Ответить мне было нечего. Будто парализованный припечатался я к липкой коже кресла, силясь изобразить заинтересованность. Понятие «подпитывающее единение», неоднократно прозвучавшее из его уст для обозначения синтеза Платона и Канта, эхом отдавалось у меня в голове, будто поддразнивая и вынуждая положить его на музыку. А каково было бы мое «подпитывающее единение», знай я о таковом? Что подпитывало меня? Музыка? Допустим. Но следовало ли, если мне уж так не терпелось поверить моему другу-философу, выкладывать перед ним этот свой последний и единственный идеологический источник?
— Лишь христианство, — вырвал меня господин Бела из размышлений, — лишь оно в состоянии призвать чудо и вселить его в человека, лишь христианству известна метафора безымянного, отличающая великие религиозные учения.

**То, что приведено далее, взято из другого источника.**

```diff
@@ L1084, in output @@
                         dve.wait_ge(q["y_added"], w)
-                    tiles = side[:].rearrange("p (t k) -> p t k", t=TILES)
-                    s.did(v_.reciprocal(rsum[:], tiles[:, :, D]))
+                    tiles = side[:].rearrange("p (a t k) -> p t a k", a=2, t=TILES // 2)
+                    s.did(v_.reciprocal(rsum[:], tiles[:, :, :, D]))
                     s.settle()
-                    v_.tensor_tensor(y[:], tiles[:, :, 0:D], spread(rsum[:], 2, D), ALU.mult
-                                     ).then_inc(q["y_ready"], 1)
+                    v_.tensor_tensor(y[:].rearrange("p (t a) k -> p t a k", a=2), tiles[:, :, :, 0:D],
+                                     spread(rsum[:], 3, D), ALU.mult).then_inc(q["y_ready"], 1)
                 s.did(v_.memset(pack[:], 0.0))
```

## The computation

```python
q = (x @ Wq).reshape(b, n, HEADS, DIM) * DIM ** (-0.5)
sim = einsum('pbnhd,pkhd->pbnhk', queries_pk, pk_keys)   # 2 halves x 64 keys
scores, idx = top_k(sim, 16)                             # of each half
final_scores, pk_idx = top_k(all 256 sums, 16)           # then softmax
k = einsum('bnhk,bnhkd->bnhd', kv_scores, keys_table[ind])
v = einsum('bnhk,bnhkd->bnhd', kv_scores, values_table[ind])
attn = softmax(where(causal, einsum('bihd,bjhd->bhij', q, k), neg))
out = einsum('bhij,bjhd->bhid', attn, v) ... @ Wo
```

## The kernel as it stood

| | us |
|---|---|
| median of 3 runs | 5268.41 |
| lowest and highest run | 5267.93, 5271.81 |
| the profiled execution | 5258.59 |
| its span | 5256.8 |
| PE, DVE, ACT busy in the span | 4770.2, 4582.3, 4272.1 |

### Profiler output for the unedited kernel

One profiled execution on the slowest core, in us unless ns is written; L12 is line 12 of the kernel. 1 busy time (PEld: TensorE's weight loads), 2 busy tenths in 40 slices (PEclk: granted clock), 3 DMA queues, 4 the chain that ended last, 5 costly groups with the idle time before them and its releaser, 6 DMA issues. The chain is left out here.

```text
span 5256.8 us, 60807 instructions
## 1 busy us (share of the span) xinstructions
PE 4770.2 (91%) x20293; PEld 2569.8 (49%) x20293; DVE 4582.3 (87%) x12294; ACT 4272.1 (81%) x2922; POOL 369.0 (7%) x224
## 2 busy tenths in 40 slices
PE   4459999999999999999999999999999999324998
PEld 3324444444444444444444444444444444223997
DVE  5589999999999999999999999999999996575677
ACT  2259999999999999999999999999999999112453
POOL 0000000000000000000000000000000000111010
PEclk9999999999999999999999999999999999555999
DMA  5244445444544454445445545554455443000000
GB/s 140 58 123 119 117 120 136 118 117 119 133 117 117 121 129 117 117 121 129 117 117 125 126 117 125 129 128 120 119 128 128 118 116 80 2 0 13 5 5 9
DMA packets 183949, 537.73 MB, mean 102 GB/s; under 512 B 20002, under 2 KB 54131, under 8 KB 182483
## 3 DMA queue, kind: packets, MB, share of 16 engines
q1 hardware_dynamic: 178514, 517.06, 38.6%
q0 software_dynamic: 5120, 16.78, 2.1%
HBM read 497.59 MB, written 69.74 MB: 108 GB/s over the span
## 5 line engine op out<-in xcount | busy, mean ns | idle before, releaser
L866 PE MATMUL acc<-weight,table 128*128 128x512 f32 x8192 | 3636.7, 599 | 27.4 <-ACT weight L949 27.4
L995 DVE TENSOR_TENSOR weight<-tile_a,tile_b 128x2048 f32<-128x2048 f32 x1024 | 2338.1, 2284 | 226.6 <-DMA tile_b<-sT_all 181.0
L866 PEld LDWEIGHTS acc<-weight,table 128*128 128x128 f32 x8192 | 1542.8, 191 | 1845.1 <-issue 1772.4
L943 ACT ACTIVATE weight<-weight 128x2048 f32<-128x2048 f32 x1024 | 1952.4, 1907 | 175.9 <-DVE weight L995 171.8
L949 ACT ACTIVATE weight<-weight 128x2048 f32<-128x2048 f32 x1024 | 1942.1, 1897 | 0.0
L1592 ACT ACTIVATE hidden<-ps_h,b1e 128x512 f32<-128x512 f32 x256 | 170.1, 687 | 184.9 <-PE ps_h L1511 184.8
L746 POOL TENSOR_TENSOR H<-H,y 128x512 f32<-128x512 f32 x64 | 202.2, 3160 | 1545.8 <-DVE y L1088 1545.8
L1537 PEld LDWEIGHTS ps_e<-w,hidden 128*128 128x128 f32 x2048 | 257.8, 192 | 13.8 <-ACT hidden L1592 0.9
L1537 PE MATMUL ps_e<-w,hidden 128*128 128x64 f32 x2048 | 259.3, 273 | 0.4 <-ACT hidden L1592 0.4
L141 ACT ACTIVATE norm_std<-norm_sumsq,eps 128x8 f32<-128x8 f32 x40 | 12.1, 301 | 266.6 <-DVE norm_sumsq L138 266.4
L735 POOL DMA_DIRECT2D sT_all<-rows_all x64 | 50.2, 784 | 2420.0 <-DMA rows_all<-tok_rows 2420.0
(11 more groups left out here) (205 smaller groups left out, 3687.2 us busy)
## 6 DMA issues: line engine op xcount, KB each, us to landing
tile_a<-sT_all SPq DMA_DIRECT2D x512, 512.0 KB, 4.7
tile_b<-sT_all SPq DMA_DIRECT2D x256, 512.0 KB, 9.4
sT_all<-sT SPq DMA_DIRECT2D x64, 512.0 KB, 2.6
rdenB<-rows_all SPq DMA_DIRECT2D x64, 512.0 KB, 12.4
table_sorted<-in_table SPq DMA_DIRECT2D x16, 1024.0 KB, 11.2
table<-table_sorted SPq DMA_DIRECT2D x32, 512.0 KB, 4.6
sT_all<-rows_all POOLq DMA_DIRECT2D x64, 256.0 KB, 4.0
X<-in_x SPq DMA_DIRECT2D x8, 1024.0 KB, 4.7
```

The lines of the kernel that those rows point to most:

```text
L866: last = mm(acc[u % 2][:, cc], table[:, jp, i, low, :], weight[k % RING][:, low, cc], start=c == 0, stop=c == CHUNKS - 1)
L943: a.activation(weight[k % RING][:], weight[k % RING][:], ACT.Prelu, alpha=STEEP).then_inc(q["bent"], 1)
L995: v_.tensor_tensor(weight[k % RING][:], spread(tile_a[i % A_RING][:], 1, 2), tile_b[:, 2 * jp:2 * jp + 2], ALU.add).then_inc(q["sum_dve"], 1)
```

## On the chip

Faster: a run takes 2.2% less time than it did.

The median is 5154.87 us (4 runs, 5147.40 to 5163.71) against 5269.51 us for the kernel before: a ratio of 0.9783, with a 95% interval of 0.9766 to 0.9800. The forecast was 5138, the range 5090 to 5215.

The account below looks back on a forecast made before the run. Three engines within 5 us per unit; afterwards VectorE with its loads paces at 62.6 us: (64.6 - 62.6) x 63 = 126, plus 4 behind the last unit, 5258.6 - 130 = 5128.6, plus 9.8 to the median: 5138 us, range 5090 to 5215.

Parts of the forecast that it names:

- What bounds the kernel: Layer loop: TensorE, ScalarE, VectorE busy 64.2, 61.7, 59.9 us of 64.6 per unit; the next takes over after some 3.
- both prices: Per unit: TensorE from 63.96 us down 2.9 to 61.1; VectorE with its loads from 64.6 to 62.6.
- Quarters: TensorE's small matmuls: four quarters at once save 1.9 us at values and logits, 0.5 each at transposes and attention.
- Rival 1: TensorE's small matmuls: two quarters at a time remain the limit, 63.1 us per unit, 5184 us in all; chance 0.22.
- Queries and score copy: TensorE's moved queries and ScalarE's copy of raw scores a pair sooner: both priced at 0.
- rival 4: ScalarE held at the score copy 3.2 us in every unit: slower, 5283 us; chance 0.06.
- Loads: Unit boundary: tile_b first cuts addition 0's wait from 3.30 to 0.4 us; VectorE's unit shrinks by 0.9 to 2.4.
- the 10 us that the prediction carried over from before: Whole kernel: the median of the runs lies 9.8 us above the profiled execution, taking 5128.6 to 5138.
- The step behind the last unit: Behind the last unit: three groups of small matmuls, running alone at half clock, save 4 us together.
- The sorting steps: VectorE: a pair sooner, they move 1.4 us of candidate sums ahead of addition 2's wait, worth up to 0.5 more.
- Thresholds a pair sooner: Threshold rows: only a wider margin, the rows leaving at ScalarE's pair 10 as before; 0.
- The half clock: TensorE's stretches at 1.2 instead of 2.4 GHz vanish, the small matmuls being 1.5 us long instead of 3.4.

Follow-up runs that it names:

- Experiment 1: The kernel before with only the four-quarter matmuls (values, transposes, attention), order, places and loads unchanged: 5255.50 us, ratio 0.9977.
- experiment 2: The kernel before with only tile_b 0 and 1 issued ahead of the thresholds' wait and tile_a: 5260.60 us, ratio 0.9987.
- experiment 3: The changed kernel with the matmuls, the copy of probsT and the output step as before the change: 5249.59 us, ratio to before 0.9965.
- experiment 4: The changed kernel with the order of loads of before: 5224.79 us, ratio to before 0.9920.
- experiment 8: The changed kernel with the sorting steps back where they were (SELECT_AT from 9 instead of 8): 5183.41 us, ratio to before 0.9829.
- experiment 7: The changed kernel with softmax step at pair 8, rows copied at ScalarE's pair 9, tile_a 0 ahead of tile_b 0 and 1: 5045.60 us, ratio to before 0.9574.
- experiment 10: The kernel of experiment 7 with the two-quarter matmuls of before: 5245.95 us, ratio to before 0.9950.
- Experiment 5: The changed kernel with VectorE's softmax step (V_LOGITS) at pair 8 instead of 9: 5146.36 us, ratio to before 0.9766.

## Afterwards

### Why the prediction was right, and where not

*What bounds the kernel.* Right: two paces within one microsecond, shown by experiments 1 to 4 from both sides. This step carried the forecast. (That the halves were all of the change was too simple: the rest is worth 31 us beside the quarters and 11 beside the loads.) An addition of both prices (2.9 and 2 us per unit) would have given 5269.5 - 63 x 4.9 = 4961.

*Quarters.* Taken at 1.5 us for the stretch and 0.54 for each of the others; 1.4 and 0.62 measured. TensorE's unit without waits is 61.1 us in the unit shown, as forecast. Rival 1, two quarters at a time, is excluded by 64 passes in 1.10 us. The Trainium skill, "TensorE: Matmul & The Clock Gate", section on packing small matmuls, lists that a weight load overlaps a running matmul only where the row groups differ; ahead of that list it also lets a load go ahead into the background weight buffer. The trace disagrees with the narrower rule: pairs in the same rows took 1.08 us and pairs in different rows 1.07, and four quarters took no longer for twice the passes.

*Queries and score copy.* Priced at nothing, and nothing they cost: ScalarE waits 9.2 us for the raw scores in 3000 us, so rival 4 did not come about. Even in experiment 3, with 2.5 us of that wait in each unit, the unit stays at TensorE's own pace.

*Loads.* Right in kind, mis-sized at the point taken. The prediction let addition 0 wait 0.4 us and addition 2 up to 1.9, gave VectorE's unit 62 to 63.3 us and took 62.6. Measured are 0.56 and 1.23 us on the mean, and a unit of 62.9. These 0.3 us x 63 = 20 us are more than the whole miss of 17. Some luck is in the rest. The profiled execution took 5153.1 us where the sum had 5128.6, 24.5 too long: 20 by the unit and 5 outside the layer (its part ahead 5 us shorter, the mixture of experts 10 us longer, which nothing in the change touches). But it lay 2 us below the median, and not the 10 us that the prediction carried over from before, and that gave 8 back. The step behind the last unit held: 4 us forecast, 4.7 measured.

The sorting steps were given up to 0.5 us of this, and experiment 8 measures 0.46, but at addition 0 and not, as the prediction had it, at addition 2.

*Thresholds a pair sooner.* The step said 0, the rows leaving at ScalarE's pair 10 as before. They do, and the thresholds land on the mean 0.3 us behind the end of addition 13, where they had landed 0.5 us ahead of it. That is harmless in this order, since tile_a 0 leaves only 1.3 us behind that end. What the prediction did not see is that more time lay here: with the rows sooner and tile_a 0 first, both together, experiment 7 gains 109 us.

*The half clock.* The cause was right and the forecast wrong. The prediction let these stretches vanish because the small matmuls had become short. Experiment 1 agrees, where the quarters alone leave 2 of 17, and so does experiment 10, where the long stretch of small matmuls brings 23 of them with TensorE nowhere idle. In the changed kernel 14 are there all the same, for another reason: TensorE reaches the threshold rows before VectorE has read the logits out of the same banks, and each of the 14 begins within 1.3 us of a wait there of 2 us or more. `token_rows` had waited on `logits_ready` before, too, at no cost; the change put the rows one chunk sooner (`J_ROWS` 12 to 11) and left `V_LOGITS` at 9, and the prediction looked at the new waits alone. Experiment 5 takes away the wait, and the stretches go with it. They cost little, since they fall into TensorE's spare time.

Никакому искусству, тем более марксистскому, не заполнить ту лакуну, что возникла в результате бездумного искоренения христианства. И авангардистскому искусству тоже не сравниться в первородной силе с этим великим учением. Впрочем, все великие учения зародились на Востоке, — хихикнул Бела. — Нет-нет, не на нашем Востоке, а на том, который располагается куда восточнее стран Варшавского договора. От нас уж ничего не поступит. Нам нечего предложить. Единственные, кто еще едет к нам, это западные интеллектуалы, они являются сюда на поиски истины. Боже Великий, какие же они глупцы, какие дураки! Долго это не продлится, придет время, и Восток сам пожалует к ним, друг мой, и если у вас нечего показать за исключением парочки музеев или переделанных под музеи церквей, парочки философов-марксистов и чуточки карманных денег, тогда — да будет Господь милостив к вам.

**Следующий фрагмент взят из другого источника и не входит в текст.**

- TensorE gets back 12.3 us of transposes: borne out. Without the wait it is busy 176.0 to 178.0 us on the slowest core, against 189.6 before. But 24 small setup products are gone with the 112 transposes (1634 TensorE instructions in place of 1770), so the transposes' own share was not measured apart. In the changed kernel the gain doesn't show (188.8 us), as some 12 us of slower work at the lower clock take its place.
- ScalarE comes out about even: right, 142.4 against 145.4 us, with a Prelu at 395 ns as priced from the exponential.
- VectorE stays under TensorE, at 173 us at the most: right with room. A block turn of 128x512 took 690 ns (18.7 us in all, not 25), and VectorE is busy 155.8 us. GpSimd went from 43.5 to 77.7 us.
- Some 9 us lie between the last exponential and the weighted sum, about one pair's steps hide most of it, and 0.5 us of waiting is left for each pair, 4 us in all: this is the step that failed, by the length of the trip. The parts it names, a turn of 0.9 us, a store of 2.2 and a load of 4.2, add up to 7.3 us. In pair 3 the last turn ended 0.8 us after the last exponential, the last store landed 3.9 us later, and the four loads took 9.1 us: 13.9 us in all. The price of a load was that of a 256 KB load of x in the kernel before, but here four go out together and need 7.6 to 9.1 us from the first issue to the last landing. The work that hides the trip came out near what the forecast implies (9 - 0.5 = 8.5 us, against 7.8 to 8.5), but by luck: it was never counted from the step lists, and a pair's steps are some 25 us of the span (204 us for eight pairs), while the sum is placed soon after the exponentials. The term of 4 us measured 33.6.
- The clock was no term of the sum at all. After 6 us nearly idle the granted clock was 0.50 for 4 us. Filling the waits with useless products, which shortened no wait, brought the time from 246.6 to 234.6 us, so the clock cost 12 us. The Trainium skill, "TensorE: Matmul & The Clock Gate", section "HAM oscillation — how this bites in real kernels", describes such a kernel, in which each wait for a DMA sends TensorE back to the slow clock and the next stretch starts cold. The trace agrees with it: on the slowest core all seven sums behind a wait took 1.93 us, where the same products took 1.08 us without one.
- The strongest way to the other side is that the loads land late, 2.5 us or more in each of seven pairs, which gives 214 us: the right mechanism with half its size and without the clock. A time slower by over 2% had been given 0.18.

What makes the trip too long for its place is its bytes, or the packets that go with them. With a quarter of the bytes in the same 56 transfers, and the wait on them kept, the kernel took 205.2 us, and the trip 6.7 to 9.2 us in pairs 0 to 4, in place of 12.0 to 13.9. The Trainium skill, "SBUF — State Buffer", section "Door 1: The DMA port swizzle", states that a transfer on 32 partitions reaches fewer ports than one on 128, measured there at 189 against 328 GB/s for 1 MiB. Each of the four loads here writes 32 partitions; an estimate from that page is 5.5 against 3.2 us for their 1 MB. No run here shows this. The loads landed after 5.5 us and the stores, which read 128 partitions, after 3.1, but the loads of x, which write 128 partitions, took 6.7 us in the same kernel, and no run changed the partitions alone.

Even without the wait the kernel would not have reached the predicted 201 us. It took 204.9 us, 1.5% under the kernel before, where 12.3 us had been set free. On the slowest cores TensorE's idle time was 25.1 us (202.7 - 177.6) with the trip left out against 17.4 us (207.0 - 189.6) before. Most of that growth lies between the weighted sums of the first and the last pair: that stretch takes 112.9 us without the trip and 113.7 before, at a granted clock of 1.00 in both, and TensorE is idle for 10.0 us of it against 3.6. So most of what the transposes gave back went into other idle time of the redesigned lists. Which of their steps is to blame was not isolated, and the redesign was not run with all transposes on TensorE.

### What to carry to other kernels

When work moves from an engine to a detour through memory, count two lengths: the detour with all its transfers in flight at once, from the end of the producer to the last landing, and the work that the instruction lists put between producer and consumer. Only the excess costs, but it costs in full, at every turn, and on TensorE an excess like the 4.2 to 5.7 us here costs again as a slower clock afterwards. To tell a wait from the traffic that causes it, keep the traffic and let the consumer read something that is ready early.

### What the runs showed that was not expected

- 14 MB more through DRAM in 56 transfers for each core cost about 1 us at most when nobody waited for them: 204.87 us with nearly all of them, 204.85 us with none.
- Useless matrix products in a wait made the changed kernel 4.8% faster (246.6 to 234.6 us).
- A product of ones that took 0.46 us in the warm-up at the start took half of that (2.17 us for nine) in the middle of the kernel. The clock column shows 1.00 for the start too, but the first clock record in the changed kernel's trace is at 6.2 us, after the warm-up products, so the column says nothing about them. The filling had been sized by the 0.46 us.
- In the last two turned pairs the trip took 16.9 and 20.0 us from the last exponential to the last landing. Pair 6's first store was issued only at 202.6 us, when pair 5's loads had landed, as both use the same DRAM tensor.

По-видимому, в какой-то момент меня все же притомили эти словопрения. Во всяком случае, я внезапно словно очнулся после какого-то кошмара и так заехал по столику, что опрокинул все три опустошенные нами бутылки токайского — одна из них рухнула прямо на пса, сладко спавшего под аккомпанемент тирад об оскудении западной культуры. Он повернул ко мне свою кривоватую мордочку, уши Дьёрдя оттопырились настолько минорно, что я, кряхтя, выскользнул из кресла на пол и погладил его. Только тут я заметил, что кресло напротив опустело. Герменевтик решил вернуться в родные пенаты работнуть над своей теорией излома — по его представлению, лишь излом в состоянии вдохнуть жизнь в эскиз мира, оставленный нам Богом.
Обдумывая эти последние слова, которые решил специально запомнить, я вдруг услышал смех, доносящийся из соседней комнаты. Это была Мария. Когда я наконец поднялся, собираясь вместе с псом отыскать хохотунью, та в сопровождении философа показалась в дверях. Я бессильно упал в кресло. Значит, инструктаж продолжится. И если бы Мария, восторженно крича, не бросилась ко мне целоваться, герменевтик, тем временем откупоривавший четвертую и пятую бутылки вина, продолжил бы проклятия в адрес мрачного преходящего, которое он столь блистательно отличал от вечного.